(DESCRIPTION OF THE TASK):
Write out exactly the lines of the entries below from the one holding "and for PE." to the one holding "can be formed.", inclusive, and leave out all other lines.

(MATERIAL PROVIDED):

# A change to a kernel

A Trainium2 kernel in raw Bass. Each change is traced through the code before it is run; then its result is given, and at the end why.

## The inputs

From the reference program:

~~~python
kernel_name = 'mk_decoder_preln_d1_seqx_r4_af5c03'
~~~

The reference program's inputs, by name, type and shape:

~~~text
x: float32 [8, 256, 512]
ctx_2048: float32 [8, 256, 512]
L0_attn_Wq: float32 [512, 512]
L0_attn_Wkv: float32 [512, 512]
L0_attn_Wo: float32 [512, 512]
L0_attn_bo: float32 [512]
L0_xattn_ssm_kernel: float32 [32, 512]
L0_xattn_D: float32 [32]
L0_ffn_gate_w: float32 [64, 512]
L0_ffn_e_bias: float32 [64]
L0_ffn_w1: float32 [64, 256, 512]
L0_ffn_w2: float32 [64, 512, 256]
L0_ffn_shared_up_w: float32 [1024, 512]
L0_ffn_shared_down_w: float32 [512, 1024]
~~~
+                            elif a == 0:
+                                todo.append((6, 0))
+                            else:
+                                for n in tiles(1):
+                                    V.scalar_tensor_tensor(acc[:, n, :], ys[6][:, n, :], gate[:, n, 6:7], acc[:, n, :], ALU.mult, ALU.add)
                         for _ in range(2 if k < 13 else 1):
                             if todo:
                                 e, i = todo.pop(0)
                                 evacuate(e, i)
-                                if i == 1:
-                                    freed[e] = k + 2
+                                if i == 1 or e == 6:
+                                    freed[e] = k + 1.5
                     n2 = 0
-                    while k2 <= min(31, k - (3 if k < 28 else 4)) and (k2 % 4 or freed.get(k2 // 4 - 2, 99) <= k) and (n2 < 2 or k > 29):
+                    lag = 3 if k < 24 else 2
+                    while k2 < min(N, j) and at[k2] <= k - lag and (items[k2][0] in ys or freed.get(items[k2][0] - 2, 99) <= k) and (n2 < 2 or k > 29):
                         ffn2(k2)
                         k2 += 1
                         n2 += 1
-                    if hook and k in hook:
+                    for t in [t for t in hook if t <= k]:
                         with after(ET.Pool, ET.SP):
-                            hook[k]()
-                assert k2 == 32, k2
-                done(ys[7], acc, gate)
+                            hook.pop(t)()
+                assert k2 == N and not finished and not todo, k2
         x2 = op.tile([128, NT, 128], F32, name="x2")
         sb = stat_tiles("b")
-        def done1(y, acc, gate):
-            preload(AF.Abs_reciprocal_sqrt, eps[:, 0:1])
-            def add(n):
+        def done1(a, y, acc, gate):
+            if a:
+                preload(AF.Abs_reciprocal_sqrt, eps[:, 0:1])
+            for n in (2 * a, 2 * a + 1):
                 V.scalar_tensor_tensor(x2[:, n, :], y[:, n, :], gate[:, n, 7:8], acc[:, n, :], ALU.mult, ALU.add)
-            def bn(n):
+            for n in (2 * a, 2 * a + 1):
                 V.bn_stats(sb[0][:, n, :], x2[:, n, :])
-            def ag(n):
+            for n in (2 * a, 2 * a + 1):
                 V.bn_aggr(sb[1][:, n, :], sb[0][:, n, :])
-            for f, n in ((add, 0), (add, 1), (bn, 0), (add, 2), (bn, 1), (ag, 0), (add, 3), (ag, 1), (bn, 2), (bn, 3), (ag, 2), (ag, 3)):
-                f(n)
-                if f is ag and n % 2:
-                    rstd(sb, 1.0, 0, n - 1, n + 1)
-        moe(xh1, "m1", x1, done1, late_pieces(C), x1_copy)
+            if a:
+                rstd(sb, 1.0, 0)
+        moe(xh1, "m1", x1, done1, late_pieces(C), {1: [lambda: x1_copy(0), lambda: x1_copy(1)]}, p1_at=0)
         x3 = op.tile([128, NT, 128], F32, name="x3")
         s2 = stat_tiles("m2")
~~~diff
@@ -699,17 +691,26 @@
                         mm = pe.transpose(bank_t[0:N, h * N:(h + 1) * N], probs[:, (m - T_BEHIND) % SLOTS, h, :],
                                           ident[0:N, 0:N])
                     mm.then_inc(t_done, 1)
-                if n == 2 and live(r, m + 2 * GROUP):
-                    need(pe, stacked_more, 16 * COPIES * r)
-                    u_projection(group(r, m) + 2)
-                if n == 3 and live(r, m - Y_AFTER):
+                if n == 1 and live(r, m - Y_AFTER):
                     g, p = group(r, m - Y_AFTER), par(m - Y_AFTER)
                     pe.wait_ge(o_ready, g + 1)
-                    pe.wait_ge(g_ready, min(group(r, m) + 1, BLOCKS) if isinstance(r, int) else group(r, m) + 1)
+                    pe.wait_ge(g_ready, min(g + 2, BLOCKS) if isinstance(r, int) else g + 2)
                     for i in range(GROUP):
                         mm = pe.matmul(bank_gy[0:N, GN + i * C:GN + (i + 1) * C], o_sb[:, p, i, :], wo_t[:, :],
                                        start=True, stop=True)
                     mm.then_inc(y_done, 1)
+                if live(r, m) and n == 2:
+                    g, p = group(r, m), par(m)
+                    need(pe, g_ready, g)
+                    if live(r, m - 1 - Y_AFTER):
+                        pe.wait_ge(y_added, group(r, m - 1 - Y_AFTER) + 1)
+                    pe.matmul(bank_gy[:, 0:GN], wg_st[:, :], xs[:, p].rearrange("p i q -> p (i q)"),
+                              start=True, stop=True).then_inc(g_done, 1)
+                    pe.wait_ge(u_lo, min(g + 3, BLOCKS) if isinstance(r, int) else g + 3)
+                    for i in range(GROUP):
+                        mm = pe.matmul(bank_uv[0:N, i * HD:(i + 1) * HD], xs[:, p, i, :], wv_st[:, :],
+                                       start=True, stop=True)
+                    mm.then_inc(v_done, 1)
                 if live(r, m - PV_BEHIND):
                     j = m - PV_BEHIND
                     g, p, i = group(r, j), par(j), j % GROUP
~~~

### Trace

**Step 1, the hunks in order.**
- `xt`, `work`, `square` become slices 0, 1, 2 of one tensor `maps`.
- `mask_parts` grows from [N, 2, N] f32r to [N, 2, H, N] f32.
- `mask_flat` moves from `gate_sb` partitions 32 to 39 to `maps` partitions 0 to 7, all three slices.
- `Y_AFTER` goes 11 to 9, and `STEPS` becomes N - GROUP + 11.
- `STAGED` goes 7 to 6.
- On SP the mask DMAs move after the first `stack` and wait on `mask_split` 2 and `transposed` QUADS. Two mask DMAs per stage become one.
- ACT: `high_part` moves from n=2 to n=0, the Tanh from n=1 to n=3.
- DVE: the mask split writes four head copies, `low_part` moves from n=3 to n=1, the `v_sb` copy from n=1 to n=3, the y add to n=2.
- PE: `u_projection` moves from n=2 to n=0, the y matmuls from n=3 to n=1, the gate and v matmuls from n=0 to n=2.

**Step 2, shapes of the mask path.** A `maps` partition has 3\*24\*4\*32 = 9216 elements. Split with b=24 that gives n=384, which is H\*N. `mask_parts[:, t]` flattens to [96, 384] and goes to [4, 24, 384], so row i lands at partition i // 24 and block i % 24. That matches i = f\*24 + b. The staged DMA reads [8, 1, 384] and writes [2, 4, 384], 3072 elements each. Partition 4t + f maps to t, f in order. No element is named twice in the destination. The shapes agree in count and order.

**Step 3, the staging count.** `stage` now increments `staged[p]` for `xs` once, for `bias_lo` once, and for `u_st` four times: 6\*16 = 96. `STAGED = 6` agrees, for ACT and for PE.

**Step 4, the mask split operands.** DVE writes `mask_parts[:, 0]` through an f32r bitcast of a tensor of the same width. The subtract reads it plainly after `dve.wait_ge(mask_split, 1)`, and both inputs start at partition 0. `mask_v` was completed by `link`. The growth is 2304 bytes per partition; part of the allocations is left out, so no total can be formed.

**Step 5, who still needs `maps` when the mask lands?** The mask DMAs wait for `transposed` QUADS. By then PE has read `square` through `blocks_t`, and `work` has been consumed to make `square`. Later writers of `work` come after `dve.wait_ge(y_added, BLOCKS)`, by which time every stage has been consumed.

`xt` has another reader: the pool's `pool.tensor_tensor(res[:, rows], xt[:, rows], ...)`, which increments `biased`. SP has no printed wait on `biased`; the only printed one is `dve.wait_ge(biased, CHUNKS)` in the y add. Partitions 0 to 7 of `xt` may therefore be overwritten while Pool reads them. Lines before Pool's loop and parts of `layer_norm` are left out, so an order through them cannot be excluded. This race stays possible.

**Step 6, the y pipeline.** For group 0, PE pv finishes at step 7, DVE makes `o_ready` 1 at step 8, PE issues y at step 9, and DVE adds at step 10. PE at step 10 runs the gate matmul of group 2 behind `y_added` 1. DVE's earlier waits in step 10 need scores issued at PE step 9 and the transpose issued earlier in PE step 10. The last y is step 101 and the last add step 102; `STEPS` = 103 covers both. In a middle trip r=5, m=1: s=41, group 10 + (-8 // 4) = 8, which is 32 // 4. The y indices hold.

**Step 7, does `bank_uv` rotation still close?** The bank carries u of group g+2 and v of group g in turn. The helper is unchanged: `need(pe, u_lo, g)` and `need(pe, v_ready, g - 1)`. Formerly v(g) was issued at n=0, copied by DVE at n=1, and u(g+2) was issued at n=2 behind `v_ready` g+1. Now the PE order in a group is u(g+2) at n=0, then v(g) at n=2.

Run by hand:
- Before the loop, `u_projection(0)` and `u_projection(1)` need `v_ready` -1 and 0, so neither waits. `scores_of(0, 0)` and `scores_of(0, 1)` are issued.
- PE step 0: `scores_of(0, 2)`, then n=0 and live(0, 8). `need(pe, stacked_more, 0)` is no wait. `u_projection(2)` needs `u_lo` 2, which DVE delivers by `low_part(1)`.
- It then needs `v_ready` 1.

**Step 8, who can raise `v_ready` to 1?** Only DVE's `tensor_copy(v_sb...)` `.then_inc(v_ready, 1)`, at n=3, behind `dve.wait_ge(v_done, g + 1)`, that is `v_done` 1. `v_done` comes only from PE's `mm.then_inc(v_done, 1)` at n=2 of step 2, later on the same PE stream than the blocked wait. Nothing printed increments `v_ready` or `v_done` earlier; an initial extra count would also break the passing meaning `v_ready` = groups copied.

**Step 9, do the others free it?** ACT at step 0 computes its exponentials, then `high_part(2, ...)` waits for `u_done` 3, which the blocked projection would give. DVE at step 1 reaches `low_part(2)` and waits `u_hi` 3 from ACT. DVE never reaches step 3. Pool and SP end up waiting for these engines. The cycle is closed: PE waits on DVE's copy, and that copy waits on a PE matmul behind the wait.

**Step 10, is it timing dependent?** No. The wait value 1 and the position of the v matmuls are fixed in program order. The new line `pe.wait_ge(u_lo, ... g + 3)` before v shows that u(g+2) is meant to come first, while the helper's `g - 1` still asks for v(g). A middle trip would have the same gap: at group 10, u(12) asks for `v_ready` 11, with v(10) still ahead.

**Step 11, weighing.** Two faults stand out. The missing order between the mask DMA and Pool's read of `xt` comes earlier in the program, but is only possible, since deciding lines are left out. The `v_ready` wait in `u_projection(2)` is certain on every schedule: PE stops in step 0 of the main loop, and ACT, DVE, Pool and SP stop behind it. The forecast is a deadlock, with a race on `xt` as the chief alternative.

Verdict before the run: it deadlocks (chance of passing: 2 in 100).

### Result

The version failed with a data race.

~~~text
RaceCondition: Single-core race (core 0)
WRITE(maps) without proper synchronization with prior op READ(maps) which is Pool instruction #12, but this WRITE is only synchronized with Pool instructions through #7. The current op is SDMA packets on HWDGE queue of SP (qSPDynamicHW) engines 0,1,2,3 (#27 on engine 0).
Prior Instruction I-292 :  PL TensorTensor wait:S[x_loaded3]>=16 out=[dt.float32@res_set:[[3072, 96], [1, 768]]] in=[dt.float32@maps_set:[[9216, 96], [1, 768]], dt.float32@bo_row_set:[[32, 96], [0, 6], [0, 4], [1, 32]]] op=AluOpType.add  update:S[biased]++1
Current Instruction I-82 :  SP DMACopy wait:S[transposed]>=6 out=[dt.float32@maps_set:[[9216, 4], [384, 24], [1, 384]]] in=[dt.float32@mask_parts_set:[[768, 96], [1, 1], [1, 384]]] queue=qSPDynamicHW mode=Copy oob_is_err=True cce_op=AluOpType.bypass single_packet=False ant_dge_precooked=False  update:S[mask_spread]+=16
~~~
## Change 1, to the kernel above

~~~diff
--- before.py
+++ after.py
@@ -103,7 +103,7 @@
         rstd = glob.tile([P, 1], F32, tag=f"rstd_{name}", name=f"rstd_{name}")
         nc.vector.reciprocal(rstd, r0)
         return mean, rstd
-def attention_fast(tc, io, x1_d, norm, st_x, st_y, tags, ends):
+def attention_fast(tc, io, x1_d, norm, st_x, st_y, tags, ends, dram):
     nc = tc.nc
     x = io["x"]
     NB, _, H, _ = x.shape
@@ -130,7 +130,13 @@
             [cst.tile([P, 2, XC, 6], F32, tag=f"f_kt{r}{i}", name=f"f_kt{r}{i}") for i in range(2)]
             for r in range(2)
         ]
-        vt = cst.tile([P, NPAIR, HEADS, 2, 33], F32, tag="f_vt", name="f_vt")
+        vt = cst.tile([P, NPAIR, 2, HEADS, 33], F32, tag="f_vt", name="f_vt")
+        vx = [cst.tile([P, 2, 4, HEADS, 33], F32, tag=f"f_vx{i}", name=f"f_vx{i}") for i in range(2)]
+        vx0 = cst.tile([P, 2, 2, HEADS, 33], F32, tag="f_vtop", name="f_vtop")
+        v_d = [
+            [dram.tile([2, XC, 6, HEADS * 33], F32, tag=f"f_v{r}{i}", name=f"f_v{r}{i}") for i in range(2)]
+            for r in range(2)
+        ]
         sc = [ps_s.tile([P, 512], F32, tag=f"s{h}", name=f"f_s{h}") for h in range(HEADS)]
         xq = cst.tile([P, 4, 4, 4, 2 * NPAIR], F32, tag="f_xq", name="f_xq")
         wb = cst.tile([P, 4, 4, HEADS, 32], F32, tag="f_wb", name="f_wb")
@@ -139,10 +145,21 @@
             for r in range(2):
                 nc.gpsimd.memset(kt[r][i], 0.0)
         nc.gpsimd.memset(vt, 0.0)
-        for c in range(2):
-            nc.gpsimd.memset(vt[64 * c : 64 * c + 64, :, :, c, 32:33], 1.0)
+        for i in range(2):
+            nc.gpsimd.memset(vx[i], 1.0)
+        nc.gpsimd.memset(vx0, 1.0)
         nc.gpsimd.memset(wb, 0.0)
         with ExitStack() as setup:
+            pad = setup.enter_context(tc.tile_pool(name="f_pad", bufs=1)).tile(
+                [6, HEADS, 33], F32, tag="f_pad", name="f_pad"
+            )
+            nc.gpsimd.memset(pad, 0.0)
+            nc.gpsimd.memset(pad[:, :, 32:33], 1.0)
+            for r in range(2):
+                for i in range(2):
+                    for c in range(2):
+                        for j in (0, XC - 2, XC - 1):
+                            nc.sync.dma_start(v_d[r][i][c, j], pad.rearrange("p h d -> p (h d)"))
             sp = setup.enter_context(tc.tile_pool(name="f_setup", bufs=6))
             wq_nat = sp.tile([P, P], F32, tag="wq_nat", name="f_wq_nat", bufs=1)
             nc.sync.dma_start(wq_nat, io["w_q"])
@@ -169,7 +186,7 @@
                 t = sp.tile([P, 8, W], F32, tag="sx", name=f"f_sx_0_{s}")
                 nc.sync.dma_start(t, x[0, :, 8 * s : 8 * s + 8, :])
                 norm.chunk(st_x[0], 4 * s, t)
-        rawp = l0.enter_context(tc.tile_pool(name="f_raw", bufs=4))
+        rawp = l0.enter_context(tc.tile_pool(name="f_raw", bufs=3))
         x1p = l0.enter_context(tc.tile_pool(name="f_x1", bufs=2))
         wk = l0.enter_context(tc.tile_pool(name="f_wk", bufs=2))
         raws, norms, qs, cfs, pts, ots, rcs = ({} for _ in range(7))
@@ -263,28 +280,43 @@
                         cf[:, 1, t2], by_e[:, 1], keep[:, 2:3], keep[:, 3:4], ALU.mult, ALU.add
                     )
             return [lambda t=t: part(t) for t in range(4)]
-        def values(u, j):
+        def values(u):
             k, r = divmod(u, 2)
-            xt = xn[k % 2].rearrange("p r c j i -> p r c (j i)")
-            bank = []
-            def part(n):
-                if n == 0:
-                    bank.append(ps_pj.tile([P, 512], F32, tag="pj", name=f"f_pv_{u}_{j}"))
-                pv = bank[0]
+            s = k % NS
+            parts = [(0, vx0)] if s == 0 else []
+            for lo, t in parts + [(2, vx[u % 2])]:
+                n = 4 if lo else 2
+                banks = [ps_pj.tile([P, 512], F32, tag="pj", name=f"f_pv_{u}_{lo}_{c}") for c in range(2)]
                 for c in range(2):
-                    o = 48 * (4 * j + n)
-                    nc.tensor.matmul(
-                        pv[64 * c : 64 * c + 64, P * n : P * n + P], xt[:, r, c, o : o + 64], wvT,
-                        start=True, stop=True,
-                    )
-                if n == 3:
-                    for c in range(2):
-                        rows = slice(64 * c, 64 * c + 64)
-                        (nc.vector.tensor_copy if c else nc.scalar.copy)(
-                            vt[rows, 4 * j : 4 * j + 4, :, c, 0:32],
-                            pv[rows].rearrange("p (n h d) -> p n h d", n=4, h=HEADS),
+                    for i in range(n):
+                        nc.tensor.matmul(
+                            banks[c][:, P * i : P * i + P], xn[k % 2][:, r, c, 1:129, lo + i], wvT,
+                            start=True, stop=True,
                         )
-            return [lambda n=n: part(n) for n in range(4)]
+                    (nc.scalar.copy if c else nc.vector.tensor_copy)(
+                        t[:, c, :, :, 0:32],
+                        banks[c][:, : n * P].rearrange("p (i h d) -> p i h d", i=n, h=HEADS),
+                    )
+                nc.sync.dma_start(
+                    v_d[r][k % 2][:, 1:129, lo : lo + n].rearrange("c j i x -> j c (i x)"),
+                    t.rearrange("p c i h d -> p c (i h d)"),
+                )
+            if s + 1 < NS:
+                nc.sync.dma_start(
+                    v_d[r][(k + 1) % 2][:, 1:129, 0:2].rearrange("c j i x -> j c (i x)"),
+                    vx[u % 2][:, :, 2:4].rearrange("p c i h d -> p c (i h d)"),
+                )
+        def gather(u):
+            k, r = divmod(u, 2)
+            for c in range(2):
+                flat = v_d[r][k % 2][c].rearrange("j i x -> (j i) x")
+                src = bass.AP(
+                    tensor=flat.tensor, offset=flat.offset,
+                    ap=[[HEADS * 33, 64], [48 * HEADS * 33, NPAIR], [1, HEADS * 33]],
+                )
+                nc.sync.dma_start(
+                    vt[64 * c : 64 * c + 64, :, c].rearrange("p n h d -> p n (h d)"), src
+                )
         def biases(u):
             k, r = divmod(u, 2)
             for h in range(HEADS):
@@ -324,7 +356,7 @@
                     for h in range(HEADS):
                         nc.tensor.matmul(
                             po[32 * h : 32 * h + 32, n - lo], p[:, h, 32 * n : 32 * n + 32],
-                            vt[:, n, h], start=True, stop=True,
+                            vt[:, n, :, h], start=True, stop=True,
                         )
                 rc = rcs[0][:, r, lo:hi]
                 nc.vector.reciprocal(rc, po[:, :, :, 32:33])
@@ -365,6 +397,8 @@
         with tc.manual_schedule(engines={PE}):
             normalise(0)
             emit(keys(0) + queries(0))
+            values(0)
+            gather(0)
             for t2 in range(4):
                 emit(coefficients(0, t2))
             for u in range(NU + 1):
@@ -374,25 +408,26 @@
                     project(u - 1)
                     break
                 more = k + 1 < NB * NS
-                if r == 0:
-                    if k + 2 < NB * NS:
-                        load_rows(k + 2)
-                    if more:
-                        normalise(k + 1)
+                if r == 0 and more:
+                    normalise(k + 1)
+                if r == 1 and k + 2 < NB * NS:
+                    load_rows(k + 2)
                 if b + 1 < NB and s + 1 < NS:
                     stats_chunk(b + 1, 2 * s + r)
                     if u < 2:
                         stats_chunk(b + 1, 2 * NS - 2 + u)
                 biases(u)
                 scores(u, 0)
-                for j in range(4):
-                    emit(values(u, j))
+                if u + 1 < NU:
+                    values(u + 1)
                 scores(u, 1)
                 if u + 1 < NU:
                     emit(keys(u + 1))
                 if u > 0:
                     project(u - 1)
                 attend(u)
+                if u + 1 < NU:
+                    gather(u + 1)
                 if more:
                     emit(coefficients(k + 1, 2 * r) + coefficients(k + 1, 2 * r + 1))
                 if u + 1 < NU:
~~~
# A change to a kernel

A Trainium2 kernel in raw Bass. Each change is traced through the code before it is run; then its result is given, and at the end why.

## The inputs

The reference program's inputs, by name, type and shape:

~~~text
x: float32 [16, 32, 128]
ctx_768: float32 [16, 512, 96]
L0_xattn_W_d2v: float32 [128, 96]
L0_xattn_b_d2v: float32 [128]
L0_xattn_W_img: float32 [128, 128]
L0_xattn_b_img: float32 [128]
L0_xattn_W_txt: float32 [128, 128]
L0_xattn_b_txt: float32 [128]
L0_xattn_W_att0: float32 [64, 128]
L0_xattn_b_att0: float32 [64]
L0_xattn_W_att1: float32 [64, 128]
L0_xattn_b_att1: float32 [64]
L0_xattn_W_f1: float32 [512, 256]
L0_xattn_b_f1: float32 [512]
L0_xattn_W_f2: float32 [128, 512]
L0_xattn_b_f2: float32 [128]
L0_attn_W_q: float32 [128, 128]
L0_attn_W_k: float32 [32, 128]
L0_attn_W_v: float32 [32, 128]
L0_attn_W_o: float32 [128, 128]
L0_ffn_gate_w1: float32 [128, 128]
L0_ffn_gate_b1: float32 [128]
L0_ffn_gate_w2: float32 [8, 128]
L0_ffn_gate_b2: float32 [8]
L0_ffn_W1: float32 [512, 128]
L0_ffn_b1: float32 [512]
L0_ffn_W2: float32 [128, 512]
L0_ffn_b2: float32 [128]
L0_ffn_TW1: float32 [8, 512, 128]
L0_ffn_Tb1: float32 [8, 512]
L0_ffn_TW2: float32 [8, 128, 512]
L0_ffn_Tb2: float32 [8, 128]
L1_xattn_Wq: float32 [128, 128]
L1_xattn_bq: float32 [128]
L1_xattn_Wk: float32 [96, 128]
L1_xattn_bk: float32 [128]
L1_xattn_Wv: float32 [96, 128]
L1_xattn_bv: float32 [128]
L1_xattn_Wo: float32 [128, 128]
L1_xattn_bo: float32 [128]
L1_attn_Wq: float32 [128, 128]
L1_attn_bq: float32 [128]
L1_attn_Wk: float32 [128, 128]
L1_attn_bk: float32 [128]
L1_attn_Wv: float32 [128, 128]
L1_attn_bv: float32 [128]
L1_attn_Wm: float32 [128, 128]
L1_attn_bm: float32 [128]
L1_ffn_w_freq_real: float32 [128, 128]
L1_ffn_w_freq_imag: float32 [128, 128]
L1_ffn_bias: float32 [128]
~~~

(THE COMPLETED TASK):
**Step 3, the staging count.** `stage` now increments `staged[p]` for `xs` once, for `bias_lo` once, and for `u_st` four times: 6\*16 = 96. `STAGED = 6` agrees, for ACT and for PE.

**Step 4, the mask split operands.** DVE writes `mask_parts[:, 0]` through an f32r bitcast of a tensor of the same width. The subtract reads it plainly after `dve.wait_ge(mask_split, 1)`, and both inputs start at partition 0. `mask_v` was completed by `link`. The growth is 2304 bytes per partition; part of the allocations is left out, so no total can be formed.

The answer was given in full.